This article was originally published on our sister site, TechRepublic.

It’s tough enough to manage through the technical, logistical, procedural, and political issues that face any large-scale deployment. All these risks become more acute when you are managing teams at several remote sites from a central location. Adding to your headaches as the project lead is the fact that you may not be getting completely candid feedback from project stakeholders, as I learned several years ago on a particularly difficult rollout.

I was working as an architect and troubleshooter on the deployment of a new network infrastructure for a geographically dispersed client. The client operated several hundred installations throughout the country, each with between 100 and 2,000 employees.

After months of planning, we assembled a team of 40 engineers from various subcontractors to do the work. This large team ran though a weeklong installation training exercise. After the week ended, we divided the engineers into pairs, ran them though another week of training, then sent them out into the world to install two sites a week. The core team of architects remained at the primary client site to help with troubleshooting and quality assurance.

Statistics of success
During the next few months, the core team carefully monitored the quality assurance data. In nearly every case, the servers and new network hardware went up within a reasonable margin of error.
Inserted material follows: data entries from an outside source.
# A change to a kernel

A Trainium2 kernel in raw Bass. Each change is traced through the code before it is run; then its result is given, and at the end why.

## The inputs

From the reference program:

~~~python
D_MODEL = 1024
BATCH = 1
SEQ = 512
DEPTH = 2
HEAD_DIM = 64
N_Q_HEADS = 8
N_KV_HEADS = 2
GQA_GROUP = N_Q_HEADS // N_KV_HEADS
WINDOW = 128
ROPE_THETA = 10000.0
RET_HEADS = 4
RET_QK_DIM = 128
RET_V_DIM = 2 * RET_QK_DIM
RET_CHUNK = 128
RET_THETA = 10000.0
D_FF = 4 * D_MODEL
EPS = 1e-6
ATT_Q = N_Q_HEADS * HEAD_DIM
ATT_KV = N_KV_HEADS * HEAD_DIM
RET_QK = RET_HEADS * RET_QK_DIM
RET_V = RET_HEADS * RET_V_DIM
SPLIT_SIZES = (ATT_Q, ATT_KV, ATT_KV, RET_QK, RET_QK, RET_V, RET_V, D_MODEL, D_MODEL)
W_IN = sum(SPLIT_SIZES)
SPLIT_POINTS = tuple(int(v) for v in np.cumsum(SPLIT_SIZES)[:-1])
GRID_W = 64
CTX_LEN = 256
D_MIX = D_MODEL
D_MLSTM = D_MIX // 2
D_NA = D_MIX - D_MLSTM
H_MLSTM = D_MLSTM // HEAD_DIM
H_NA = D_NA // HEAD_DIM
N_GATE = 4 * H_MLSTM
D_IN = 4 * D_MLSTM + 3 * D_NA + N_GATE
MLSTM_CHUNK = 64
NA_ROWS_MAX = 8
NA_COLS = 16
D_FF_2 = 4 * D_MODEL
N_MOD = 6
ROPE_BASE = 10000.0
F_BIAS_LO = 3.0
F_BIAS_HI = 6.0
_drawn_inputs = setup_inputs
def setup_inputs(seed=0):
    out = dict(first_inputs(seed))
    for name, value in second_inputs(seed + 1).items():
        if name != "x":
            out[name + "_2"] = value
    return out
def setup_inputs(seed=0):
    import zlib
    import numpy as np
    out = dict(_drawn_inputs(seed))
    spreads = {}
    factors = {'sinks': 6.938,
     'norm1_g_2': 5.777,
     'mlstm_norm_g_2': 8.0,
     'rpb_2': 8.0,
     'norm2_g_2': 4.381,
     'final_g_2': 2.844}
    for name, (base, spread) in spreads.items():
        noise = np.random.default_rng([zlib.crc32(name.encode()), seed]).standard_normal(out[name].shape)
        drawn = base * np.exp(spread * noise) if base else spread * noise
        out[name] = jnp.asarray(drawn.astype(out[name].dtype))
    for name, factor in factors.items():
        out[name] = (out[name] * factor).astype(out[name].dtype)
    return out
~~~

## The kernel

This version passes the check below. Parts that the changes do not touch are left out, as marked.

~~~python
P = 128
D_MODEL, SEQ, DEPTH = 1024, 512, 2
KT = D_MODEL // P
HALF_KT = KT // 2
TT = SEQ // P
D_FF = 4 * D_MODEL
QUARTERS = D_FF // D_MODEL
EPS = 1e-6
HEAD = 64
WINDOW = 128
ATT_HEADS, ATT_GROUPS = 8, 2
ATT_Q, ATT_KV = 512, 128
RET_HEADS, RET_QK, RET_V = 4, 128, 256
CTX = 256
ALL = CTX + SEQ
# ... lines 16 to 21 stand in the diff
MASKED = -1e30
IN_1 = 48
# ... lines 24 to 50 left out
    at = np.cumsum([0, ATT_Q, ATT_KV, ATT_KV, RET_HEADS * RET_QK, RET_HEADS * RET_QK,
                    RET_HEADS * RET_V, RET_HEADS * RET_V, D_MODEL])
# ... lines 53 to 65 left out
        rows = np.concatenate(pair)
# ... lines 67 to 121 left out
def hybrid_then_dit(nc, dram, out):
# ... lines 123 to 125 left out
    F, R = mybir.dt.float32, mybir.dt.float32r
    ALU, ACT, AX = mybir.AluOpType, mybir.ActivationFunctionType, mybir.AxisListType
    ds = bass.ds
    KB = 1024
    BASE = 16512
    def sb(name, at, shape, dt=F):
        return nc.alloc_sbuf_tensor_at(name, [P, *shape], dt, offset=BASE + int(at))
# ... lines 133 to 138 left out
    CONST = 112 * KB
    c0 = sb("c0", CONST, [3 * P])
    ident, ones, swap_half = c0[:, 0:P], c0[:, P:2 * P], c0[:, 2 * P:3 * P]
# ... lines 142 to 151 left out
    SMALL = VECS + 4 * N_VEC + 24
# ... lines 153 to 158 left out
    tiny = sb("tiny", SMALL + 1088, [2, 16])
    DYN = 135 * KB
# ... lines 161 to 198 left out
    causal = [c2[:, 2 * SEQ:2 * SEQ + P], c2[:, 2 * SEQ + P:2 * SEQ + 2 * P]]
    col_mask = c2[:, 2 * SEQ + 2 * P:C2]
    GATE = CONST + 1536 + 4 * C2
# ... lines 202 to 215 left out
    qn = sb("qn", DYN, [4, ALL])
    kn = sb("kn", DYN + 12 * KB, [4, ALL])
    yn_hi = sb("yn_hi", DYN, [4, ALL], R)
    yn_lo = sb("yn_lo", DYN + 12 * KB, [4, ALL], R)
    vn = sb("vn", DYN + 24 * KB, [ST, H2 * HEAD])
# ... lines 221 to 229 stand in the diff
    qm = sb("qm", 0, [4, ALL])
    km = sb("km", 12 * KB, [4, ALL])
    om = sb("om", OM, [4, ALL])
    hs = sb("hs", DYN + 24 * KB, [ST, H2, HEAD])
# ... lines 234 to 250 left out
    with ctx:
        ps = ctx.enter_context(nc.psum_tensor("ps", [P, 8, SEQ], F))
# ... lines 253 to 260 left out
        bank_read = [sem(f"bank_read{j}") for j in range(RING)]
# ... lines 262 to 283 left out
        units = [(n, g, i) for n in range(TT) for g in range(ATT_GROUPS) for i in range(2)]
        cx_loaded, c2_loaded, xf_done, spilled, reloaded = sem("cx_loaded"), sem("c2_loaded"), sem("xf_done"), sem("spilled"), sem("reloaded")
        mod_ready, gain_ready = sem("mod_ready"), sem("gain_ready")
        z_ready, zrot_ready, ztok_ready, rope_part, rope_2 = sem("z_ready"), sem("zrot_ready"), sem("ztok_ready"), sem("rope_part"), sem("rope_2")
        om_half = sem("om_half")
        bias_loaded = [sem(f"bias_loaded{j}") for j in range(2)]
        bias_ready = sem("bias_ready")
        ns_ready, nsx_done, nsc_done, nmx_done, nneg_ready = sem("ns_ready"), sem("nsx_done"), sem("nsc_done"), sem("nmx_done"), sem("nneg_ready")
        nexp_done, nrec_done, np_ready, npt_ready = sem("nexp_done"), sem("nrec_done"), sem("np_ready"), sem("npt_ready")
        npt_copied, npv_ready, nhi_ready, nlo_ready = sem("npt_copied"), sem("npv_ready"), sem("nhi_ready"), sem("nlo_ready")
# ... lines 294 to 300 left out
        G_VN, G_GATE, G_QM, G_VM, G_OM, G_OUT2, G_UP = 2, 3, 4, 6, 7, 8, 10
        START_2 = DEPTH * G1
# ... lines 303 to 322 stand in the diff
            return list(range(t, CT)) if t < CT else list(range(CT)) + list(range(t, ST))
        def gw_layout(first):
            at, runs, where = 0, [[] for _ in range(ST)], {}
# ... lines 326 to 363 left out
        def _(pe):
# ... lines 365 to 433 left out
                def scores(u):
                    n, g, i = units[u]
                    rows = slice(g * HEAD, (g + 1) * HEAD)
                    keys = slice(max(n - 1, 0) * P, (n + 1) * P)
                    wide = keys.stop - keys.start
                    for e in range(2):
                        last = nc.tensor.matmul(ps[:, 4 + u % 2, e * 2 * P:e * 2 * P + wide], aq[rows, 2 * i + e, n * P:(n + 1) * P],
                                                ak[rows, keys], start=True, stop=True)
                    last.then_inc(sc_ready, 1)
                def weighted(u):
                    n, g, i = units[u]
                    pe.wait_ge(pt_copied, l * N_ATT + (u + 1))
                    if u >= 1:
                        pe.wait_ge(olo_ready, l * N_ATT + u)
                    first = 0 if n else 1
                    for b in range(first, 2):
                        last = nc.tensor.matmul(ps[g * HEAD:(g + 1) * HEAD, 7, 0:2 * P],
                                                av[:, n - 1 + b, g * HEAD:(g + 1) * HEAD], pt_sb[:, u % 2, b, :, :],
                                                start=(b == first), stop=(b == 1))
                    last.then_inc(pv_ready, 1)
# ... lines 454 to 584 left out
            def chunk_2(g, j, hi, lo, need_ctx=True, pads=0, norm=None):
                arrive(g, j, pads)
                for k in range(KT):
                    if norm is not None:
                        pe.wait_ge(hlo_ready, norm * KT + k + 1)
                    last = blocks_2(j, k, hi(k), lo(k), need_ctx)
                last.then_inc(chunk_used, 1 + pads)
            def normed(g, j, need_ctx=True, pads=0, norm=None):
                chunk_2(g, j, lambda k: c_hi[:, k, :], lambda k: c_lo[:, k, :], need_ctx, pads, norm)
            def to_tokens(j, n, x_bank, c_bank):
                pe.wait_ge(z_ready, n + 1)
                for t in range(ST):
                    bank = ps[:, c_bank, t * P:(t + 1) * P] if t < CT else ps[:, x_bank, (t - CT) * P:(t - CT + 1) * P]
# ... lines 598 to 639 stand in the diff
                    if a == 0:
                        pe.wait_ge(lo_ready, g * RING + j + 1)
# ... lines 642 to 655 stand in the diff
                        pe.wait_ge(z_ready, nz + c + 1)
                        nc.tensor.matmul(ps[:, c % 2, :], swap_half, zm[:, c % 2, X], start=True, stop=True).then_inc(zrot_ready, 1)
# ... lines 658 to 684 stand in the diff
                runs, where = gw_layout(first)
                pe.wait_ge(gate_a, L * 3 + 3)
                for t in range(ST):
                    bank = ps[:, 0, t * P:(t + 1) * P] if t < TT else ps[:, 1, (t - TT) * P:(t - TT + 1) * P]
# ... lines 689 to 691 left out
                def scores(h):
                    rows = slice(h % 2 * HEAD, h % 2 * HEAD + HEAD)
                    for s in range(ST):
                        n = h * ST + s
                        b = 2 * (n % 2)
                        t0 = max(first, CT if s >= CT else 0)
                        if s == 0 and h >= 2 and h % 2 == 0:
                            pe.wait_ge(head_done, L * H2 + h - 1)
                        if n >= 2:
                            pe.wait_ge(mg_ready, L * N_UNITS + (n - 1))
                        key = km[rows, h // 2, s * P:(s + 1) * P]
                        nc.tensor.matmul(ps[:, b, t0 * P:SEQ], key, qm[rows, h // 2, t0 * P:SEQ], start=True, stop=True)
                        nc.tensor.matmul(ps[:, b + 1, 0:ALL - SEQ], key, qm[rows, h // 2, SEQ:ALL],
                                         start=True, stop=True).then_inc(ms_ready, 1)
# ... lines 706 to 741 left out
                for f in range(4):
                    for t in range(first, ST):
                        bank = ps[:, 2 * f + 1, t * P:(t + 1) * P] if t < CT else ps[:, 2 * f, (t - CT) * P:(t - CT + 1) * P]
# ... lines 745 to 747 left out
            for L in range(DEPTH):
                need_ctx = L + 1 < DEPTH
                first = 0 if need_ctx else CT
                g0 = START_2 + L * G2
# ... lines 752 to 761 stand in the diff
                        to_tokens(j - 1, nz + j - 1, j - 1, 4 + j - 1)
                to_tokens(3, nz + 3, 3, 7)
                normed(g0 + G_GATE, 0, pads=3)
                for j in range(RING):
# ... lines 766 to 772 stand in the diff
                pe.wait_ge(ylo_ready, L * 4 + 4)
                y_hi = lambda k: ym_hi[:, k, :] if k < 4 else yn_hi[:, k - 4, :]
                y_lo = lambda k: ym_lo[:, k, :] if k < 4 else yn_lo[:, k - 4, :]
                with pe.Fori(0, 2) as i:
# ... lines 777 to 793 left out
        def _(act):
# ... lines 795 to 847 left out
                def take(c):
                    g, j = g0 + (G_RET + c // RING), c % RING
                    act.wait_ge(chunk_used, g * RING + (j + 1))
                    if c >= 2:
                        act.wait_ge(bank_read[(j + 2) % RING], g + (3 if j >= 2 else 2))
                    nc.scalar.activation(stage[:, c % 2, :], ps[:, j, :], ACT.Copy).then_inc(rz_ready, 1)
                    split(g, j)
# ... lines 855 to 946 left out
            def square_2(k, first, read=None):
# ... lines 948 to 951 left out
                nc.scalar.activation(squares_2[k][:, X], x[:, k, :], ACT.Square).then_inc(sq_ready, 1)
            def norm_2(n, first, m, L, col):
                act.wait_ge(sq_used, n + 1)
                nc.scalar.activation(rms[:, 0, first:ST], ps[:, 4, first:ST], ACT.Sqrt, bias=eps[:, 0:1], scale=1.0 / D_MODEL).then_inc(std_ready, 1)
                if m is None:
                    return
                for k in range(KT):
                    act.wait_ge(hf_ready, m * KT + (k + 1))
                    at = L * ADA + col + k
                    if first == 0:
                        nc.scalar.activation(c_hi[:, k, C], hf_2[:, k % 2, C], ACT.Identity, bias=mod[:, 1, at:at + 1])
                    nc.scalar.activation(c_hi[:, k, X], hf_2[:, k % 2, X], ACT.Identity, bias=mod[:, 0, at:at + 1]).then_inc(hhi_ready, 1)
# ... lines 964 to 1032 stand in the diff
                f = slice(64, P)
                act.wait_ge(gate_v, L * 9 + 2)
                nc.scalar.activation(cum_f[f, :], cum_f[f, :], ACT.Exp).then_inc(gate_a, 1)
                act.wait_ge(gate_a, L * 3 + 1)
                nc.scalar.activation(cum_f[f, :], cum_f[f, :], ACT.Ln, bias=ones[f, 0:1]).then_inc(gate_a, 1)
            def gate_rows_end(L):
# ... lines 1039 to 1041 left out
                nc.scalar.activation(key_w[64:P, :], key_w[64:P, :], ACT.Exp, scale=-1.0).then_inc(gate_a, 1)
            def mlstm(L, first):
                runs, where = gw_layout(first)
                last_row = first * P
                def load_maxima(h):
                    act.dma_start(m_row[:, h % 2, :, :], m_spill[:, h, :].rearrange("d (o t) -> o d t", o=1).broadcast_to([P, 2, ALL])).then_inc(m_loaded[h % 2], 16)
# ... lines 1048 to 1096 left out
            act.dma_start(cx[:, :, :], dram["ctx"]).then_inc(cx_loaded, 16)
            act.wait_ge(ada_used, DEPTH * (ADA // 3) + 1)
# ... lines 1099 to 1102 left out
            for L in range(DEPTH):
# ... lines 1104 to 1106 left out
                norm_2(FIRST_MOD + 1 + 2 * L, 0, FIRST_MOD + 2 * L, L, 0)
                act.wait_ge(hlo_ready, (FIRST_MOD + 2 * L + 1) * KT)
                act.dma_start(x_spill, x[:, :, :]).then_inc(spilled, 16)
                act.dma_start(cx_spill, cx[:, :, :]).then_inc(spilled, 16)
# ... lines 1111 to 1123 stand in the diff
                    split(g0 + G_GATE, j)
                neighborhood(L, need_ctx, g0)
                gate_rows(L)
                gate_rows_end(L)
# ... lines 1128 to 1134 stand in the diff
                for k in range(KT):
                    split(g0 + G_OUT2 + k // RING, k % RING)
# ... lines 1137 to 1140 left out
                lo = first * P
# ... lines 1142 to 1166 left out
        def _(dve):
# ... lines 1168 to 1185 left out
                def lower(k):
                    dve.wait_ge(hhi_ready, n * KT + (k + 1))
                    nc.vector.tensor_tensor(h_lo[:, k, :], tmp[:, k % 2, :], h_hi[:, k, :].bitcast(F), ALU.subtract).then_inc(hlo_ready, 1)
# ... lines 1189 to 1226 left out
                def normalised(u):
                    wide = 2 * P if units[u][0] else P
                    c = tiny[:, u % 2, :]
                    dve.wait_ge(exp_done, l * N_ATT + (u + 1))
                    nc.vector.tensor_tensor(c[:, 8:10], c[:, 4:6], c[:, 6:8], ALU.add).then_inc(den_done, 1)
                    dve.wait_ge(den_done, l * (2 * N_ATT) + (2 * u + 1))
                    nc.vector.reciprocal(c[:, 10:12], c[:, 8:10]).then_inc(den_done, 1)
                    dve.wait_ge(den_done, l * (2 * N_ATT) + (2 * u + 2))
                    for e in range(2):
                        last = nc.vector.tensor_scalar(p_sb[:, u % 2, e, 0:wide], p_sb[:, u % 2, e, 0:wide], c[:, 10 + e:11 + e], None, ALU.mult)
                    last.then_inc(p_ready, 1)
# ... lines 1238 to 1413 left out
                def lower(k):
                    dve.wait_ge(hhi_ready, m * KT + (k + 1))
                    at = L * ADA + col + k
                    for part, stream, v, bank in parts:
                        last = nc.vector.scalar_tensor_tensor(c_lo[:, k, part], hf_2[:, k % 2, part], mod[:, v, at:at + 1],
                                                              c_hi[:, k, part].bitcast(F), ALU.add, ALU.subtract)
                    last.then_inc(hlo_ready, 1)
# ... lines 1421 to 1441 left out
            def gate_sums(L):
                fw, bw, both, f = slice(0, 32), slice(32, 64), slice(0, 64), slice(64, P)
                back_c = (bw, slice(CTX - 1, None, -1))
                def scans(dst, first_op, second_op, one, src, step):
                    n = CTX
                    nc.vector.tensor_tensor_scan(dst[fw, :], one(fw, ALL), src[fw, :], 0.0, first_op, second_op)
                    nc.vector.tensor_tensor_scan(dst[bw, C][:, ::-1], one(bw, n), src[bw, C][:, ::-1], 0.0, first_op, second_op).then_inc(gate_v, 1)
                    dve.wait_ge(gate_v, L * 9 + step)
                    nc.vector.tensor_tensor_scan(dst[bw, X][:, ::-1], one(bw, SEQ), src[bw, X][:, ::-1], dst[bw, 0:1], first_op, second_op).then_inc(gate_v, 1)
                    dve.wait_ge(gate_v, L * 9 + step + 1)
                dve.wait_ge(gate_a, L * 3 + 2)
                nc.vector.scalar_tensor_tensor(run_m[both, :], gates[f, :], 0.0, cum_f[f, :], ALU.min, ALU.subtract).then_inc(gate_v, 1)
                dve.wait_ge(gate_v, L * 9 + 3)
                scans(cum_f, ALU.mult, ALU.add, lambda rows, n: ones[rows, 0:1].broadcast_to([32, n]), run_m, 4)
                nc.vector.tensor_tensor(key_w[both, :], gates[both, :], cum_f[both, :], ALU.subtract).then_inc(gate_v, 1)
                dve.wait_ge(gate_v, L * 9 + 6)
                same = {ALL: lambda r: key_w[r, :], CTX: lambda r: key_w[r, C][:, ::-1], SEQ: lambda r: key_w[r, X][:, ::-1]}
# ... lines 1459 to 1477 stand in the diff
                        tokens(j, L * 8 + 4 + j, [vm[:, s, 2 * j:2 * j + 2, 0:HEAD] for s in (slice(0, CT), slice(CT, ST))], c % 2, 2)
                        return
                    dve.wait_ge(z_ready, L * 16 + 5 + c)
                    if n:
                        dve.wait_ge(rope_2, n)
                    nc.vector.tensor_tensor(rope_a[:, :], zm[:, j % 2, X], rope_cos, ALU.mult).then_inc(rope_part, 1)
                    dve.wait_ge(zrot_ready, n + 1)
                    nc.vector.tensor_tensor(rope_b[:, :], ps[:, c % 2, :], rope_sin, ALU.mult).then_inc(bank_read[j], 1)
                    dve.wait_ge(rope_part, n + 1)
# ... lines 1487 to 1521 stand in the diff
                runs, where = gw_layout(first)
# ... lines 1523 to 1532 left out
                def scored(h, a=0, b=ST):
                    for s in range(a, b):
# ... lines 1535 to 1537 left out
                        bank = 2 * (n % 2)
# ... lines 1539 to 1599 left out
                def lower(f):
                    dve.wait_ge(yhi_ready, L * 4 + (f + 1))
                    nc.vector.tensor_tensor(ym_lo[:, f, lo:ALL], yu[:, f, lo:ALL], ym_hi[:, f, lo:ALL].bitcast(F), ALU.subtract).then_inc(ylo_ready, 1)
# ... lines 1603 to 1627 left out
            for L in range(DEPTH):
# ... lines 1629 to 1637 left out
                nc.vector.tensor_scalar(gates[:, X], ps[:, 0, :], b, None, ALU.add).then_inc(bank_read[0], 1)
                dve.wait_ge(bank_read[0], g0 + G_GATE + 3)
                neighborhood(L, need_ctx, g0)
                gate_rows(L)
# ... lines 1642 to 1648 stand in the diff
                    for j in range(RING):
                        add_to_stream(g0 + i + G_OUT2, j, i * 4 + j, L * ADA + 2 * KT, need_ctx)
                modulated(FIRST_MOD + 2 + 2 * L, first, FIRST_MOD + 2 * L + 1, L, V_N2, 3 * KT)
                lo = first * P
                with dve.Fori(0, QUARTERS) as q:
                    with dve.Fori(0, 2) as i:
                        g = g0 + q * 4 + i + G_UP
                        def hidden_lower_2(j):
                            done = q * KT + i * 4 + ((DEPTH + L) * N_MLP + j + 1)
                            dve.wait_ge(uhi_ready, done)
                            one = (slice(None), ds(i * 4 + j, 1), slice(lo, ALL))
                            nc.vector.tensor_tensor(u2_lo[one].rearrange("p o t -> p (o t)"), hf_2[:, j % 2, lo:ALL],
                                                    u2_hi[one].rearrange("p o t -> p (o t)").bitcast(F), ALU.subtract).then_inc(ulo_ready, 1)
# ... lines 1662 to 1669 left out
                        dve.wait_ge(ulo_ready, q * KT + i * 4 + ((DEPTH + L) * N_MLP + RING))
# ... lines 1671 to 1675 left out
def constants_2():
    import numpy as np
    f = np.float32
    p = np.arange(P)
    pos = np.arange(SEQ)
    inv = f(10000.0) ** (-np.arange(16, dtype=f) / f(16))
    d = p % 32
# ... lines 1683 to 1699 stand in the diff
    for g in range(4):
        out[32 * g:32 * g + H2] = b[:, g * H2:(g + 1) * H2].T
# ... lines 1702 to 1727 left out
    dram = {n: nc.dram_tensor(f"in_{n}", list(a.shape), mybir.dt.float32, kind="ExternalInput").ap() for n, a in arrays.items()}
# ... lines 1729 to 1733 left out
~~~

Some teams showed a consistently high performance. Others regularly demonstrated a low but still acceptable degree of accuracy. A few teams failed the quality assurance check. We rewarded the high performance teams with choice assignments, while marginal performers moved on to more out-of-the-way locations. Those that failed were brought back in for more training.

In short, the project seemed to be moving along according to plan. That was, until the day I called one of the deployed sites about a network problem. After some initial wrangling with the on-site support desk, I got though to the primary network engineer. The engineer and I chatted about the problem, how well things were going, and how happy his end users were with the new functionality. After about 40 minutes on the phone we rooted out the cause of his issues. We made a few quick changes on our routers and service stabilized.

What statistics don’t show
As we were finishing up, the engineer told me it really was a shame that I had not been on the initial deployment crew. He went on to say that his boss, the site IT manager, had such a bad taste in his mouth from working with that team that he would not welcome any crew from central IT. I scrambled to check the QA documents from the site. Everything looked reasonable. I had trouble imagining what could have gone wrong on my project implementation team. As I shuffled papers and spreadsheets, I heard the engineer shake his head.

He said, “Man, it wasn’t the work. They did well. But those two bickered on the floor like a divorced couple.”

My heart fell into my shoes.

The hidden dynamic
After we hung up, I left a voice mail on my project manager’s pager. While waiting for him to call back I pulled up the list of all of the sites that pair had worked on in the last three months. Two sites a week for three month adds up fast. When the PM finally got back in touch with me, we divided the list in half and started making follow-up calls.

A week later a pattern emerged. It seemed that a month into the project the pair had a personal falling out. They were good enough at their jobs that the QA numbers did not drop. But the two engaged in bitter verbal battles on the data center floors. When asked directly about it, the site managers admitted that the pair’s behavior bordered on the unprofessional.

The PM and I decided that we really had three problems:

  1. What were we going to do about the broken team?
  2. Why did our clients hide the issue?
  3. How were we going to stop this from happening in the future?

The first problem we removed by splitting the pair. We partnered them with the engineers who formerly made up our highest performing pair. Over the next few months, the two newly formed pairs turned in consistently high QA numbers. Although we lost our star team, we gained two solidly performing teams that were well within acceptable parameters.

The second problem posed a more difficult challenge. Our QA process included a phone call from the PM to the IT manager after the deployment. In theory, the IT manager should have expressed his opinion about the deployment process. However, during the creation of the script, we made what turned out to be a false assumption. We thought that the IT manager would be forthcoming with no prompting on our part. But this project was a multimillion-dollar, high-profile activity with backing from the highest levels in the organization. No one wanted to report a problem. So when we asked generic questions they gave us generic “everything is fine” answers.

After some thought, we revised the script to include more probing questions about the social and political aspects of the deployment. We also instituted a “team touch” policy between the deployment teams and the system architects. Each architect took a handful of teams as his personal responsibility. We contacted these teams at least twice a week to discuss how the deployment was going. During these contacts we also discussed travel, life as a consultant, and other personal factors that helped to form a rapport between the traveling and central teams.

Fast forward
A few years later I joined an already running project with 10 teams traveling around the world. The central team worked hard to resolve technical issues with the deployment before they could trip up our traveling colleagues. With teams scattered across the globe, we manned a 24×7 help desk, in addition to our design and analysis responsibilities.

After a few weeks of work, I suggested that perhaps we should have a scripted after-implementation interview for both our teams and our client sites. Although the idea met with some initial resistance from the architects, my story about the bickering deployment team convinced them to at least try it. The first round of calls revealed a host of minor social problems that we were able to quickly correct.

In the first case, we failed to push past the political weight of our own project to discover that something was wrong. In the second, we used a scripted follow-up with probing questions to identify and correct problems before they became major issues.